No debate presidencial norte-americano entre Joe Biden e Donald Trump, tornou-se ainda mais evidente o prognóstico que este diário vem fazendo: a candidatura democrata representa de maneira mais acabada os interesses do imperialismo e, portanto, é ainda mais nociva que a do fascistoide republicano. Entre tantas falas que demonstram um alinhamento completo com a política oficial dos monopólios capitalistas, Biden deixou claro seu interesse em ingerir diretamente sobre a região amazônica brasileira.

Mostrando-se “preocupado” com a Amazônia — isto é, com as riquezas que são roubadas dia após dia de lá —, Biden declarou:

“[Como presidente] eu estaria me reunindo e garantindo que os países do mundo venham com US$ 20 bilhões e digam ‘aqui estão US$ 20 bilhões pare, pare de derrubar a floresta e se não fizer isso, você terá consequências econômicas significativas'”.

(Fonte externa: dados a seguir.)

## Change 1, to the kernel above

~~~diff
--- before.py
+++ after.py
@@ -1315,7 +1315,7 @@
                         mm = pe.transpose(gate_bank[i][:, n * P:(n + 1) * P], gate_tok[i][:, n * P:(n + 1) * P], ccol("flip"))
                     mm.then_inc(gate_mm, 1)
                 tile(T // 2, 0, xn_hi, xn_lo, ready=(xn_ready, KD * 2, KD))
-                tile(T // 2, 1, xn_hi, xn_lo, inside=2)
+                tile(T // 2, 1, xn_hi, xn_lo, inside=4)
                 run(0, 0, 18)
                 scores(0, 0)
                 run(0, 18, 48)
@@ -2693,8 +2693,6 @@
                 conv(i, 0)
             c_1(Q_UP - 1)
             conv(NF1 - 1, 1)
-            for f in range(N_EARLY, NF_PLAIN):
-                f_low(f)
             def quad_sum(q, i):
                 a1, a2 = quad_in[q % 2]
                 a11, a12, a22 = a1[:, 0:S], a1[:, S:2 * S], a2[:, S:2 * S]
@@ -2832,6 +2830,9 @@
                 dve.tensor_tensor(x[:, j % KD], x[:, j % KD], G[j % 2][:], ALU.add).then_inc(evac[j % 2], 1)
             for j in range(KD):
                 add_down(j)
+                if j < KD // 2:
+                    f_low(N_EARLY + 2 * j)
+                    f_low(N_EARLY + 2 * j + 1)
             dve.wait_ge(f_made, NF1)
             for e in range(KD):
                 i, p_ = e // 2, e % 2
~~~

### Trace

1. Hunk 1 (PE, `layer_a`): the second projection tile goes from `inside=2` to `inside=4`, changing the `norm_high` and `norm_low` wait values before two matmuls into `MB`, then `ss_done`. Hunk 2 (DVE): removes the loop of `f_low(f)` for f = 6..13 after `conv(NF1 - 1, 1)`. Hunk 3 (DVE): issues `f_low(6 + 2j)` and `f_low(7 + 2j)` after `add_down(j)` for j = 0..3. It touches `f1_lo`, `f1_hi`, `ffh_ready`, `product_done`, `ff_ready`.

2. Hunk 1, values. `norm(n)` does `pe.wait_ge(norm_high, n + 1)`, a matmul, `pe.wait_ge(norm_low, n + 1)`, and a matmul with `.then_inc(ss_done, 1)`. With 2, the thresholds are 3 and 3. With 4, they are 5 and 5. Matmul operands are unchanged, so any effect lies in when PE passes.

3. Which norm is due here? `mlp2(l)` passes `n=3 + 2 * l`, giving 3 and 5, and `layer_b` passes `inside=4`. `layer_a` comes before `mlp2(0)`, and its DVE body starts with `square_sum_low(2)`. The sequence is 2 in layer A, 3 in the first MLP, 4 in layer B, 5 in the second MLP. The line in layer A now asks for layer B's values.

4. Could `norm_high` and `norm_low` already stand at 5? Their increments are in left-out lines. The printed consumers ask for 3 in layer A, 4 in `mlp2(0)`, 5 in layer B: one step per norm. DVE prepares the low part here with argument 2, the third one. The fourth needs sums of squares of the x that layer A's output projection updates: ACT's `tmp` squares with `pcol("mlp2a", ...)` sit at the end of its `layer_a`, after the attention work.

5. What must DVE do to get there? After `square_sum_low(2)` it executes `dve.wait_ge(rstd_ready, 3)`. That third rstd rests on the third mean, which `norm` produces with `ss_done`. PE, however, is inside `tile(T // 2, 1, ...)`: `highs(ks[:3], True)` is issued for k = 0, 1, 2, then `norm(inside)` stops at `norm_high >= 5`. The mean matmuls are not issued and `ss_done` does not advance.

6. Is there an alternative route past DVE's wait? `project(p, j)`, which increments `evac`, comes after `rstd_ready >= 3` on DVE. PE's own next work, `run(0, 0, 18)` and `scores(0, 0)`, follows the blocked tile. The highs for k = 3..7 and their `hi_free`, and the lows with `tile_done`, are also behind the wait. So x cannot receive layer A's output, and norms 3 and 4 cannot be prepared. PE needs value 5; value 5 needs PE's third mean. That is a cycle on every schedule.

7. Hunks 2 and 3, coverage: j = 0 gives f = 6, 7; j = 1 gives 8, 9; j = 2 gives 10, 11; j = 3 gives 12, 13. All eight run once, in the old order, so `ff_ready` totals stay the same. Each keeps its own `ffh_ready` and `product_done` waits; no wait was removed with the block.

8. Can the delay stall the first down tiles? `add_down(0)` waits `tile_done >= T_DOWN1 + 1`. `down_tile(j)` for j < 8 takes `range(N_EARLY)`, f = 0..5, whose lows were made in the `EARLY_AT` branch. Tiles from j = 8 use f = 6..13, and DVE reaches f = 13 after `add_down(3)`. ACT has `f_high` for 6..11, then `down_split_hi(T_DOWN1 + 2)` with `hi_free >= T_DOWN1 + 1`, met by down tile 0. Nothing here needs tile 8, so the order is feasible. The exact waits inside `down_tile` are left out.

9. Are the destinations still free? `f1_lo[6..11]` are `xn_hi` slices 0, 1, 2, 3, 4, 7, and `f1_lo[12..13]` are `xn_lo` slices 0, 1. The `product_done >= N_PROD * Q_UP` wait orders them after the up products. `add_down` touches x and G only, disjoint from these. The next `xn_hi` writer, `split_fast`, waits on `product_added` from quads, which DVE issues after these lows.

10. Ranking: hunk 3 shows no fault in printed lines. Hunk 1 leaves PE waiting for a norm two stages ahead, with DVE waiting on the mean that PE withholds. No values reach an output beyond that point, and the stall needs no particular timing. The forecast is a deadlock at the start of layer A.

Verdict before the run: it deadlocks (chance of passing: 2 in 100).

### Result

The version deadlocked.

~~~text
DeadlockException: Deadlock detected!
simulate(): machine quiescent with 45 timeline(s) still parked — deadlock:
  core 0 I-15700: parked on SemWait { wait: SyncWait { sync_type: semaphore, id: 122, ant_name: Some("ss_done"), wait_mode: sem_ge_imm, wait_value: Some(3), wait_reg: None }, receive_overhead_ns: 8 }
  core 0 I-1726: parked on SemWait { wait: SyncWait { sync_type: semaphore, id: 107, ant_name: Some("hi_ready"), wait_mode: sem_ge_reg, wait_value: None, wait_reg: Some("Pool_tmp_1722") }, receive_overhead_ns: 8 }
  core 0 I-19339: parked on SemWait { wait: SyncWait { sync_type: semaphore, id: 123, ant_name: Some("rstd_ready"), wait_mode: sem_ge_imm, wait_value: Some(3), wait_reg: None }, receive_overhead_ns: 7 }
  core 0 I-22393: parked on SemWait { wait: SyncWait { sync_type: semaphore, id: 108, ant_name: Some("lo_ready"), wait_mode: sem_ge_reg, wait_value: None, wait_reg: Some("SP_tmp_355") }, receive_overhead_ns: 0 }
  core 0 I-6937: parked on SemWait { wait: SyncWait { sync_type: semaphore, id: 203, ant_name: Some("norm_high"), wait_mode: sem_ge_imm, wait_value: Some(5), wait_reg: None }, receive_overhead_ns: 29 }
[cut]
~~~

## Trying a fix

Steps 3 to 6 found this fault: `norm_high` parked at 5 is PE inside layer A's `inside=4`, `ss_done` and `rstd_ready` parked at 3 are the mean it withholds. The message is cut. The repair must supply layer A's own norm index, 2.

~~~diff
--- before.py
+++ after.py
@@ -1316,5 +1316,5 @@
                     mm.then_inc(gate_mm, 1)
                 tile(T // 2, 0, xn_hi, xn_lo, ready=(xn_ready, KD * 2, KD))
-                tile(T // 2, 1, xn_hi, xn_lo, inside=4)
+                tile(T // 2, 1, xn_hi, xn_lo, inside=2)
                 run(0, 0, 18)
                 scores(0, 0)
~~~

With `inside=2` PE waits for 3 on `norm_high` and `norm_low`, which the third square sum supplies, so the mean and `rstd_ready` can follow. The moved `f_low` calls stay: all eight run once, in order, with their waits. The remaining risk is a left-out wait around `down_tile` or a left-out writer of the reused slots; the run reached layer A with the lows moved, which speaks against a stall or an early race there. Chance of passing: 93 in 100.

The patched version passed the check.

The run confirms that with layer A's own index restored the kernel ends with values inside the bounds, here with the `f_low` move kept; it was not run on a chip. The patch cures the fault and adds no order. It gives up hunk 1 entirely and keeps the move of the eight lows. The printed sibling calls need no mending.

A declaração de Biden, embora curta, permite esclarecer várias coisas. Em primeiro lugar, que a suposta campanha ambientalista internacional em torno da Amazônia é uma farsa completa. Ou melhor, uma farsa que tem objetivos muito bem definidos: o de permitir que o imperialismo interfira diretamente neste rico e gigantesco pedaço do Brasil. Inúmeras figuras que são reconhecidamente vigaristas internacionais, inimigas do povo, se apresentam como “ambientalistas”, “ecologistas” etc. É o caso, por exemplo, de Al Gore, George Soros e da imprensa capitalista mundial. Obviamente, essa preocupação não é à toa: se não se importam em matar os trabalhadores em guerras, de fome ou de doenças como o coronavírus, não estariam verdadeiramente interessados em salvar o planeta.

A segunda questão importante é que Biden, como um típico representante desse setor imperialista que faz demagogia com o meio ambiente, tem uma política externa muito mais agressiva. Barack Obama, democrata que se baseava na demagogia com o povo negro, tinha uma política externa que levou milhares de pessoas à morte em todo o mundo. Muito mais agressiva que a do próprio Trump. A de Biden não será diferente, agora sobre a base da “defesa da Amazônia”.

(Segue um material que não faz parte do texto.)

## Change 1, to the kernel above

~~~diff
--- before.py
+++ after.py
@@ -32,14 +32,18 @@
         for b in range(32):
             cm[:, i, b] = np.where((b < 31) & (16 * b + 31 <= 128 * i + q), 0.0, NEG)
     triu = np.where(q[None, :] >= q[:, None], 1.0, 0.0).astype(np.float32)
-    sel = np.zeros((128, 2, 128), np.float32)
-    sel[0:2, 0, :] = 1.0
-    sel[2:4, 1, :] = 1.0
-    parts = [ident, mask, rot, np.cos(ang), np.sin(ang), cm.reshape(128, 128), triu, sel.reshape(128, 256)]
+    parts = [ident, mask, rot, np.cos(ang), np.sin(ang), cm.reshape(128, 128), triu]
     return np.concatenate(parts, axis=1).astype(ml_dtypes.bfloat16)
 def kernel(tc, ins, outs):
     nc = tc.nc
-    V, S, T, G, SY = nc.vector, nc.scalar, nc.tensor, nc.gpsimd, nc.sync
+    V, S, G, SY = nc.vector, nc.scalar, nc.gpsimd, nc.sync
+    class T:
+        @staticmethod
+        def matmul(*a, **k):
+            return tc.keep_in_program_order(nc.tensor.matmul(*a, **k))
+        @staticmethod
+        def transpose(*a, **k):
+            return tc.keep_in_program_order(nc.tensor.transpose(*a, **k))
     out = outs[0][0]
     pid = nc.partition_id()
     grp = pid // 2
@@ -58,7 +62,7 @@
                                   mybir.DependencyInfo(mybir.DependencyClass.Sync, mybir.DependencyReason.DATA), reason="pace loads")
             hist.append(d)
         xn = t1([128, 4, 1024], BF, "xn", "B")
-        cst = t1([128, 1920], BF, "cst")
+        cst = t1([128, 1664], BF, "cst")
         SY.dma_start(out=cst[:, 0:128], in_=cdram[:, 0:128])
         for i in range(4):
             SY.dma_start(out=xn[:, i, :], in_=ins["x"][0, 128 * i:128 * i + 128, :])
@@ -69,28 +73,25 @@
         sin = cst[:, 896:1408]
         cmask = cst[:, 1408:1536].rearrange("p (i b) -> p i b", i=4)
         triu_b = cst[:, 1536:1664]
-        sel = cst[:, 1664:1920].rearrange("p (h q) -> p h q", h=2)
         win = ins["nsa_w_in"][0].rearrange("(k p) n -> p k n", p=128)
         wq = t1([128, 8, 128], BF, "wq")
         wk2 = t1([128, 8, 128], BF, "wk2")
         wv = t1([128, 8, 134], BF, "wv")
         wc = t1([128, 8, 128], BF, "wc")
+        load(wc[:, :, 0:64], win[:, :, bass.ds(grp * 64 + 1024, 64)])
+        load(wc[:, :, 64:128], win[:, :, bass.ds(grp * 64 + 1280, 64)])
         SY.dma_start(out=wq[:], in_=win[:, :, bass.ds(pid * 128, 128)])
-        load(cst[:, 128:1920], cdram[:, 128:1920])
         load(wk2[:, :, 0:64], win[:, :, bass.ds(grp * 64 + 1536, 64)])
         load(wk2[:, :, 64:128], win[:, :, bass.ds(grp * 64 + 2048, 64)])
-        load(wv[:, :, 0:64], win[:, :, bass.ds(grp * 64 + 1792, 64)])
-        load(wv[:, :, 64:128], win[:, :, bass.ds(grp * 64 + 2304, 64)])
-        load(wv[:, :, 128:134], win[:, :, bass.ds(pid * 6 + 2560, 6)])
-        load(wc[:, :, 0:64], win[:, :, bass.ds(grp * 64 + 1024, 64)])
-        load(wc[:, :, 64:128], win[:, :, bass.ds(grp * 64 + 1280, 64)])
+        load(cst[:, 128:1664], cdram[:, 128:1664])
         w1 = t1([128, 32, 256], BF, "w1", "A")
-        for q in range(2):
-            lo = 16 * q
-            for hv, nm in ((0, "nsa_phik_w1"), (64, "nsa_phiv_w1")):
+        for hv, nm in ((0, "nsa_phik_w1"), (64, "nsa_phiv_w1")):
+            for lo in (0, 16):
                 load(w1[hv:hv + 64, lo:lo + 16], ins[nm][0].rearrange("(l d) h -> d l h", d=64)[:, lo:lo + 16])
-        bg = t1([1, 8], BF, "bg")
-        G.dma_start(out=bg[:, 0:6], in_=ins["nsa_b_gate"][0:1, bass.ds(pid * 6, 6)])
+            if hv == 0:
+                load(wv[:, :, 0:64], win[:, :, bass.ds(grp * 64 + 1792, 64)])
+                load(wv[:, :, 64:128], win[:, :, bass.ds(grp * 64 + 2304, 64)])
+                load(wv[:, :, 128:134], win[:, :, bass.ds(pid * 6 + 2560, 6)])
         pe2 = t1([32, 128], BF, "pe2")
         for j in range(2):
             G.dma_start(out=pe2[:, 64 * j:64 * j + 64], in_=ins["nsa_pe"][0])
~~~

No fim das contas, o que fica claro é que Biden age como qualquer presidente norte-americano: como se fosse o dono do mundo. Isto é, como se a Amazônia lhe pertencesse, como se o petróleo venezuelano lhe pertencesse, como se tudo lhe pertencesse. Sua fala é uma clara ameaça de intervenção direta no País, por meio da chantagem econômica. Ou o Brasil aceita a invasão norte-americana sobre o território amazônico, ou sofrerá sanções.

A ameaça deve servir de alerta, em primeiro lugar, para os trabalhadores brasileiros, que estão diante de uma ameaça explícita de um presidente estrangeiro tomar suas riquezas. Em segundo lugar, deve servir também para aqueles que depositam em Biden uma esperança na luta contra a extrema-direita: o melhor aliado de Biden no Brasil será o presidente que consiga entregar todas as riquezas do País. E isso só poderá acontecer pela força, como vem sendo feito pelo governo repressivo do fascista Bolsonaro.